Citizen Lab documented an Israeli-backed network pushing AI-generated propaganda at Iranian users. The lesson is blunt: the audience is always the target — especially when the message flatters you.

AI-styled face patterned with circuits against a backdrop of program code

Let us start with a confession: the propaganda of your enemy's enemy is the most digestible propaganda on earth. If you despise a regime, any content that hits that regime strokes your priors. And that is exactly where the professionals are waiting.

The Citizen Lab at the University of Toronto — an outfit with a long record of documenting spyware and influence operations — documented a network codenamed "PRISONBREAK": Israeli-backed, pushing AI-generated anti-government propaganda at Iranian users. Savor the codename. You were meant to break out of the prison of the official narrative — straight into a narrative drafted by a different staff office.

Cell by cell

In the deepfake case files hub we documented how networks linked to the Iranian government produced a flood of fabrications, with Moscow and Beijing handling distribution. PRISONBREAK is the mirror piece of the same puzzle, with the firing direction reversed. One factory wanted you to believe the regime was winning; the other wanted you to believe it would collapse by morning. Neither asked your opinion. Both wanted only your behavior.

There is a subtlety here worth protecting: the documentation of PRISONBREAK does not mean "so Tehran was right after all." A state running its own fabrication factory cannot be acquitted by the discovery of its rival's factory. Two lie factories do not cancel each other out; they merely double the smog.

Why the Iranian audience?

Because it was the most valuable terrain of the war. How the population inside Iran behaved — whether it hoped or despaired, stayed home or took to the streets, laughed at the official story or believed it — carried operational value for both belligerents. And once your behavior acquires military value, your feed becomes a military target. That simple, that shameless.

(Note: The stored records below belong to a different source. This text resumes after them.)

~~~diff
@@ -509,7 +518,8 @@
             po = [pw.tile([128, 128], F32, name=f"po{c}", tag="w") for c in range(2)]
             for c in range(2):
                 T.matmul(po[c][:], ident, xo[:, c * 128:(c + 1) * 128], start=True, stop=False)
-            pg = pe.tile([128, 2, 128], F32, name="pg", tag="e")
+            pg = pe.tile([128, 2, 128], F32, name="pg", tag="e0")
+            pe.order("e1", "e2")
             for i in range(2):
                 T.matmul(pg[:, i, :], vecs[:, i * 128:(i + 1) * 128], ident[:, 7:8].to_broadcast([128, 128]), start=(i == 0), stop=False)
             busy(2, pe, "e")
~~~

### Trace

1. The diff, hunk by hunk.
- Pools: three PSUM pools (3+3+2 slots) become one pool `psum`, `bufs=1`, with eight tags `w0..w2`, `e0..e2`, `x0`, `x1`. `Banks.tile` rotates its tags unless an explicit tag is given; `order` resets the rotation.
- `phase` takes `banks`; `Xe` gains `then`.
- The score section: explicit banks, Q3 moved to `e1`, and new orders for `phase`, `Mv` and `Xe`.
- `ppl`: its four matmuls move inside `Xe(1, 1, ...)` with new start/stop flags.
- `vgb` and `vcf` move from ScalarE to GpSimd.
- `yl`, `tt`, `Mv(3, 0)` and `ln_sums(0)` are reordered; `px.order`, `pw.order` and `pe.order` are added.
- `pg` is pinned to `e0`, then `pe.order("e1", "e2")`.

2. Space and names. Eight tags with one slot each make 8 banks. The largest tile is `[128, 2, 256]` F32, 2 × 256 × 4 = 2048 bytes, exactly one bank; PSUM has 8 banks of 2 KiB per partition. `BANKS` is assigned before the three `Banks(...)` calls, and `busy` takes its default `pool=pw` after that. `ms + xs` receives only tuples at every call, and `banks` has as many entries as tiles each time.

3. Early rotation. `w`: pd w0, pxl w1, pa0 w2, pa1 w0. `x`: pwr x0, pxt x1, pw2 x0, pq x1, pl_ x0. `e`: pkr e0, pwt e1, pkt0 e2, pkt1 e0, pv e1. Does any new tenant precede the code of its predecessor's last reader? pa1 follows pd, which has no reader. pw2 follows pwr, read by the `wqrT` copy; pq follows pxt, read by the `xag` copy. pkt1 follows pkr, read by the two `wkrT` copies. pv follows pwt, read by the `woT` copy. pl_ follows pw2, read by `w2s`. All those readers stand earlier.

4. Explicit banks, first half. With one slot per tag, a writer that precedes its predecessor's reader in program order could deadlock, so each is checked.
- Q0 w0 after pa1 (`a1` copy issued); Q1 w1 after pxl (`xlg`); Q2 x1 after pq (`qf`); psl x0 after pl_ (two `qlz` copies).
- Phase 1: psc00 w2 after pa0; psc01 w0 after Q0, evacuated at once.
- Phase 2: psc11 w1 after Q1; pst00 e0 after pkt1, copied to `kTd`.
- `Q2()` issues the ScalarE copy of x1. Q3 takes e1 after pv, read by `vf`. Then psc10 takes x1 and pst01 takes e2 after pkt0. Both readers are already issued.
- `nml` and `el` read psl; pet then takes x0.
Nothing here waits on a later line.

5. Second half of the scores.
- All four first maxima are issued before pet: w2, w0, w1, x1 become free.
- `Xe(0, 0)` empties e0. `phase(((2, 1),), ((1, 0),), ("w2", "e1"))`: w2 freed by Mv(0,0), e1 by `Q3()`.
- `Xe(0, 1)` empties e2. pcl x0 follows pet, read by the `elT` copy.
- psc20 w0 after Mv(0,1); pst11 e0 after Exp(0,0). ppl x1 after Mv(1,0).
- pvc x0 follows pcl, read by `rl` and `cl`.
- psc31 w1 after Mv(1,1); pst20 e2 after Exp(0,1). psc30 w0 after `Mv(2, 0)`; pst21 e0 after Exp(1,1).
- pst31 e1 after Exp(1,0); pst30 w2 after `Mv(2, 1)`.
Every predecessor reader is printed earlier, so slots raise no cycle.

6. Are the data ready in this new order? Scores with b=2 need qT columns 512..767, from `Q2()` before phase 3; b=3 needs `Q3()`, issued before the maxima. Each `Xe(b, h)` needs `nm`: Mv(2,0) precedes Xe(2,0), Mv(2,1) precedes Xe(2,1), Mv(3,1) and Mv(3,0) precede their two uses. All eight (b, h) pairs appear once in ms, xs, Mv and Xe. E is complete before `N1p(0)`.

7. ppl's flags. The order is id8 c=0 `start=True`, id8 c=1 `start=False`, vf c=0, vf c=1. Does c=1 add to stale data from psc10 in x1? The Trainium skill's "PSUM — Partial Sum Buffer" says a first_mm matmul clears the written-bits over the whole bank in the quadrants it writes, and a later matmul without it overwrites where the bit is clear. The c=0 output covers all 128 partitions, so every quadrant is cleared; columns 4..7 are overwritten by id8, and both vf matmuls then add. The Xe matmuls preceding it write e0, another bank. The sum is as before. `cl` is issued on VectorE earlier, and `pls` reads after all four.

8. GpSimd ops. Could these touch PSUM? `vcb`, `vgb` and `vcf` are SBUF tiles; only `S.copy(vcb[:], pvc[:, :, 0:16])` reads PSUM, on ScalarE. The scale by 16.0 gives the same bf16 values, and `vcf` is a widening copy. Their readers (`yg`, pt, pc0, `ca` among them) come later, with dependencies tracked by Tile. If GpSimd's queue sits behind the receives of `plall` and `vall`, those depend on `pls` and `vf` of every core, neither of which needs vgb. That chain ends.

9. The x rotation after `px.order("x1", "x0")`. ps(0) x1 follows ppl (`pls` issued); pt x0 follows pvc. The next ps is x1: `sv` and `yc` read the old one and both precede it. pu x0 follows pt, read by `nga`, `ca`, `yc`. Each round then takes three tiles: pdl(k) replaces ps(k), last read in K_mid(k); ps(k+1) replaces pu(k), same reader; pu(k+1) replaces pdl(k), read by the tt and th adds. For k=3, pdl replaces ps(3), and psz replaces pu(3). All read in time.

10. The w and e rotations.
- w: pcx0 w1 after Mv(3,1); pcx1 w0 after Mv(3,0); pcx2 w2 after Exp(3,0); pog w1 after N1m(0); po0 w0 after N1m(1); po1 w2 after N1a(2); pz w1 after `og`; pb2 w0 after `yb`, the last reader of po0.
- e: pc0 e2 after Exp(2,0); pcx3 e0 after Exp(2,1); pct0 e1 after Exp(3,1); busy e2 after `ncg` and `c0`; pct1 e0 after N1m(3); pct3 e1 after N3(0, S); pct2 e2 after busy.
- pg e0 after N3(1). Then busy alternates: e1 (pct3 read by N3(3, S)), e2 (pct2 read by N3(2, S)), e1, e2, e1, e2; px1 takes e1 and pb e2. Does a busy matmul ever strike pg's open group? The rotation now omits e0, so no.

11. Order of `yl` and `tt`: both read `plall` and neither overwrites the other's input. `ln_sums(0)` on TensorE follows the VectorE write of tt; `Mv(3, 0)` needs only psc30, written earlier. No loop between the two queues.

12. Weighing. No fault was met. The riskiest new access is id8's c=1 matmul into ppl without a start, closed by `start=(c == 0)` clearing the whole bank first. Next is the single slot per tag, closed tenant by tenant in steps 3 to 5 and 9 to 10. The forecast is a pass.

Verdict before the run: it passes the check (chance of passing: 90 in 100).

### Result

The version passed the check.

The irony is exquisite: this target audience had to switch on a VPN and climb a censorship wall just to reach the shooting range. The state built the wall so its people would see nothing but the official narrative; on the far side of the wall, another staff office sat waiting with a narrative pre-written for those same people. We describe that wall in VPN nation. The prisoner escaped one wing and arrived in the next.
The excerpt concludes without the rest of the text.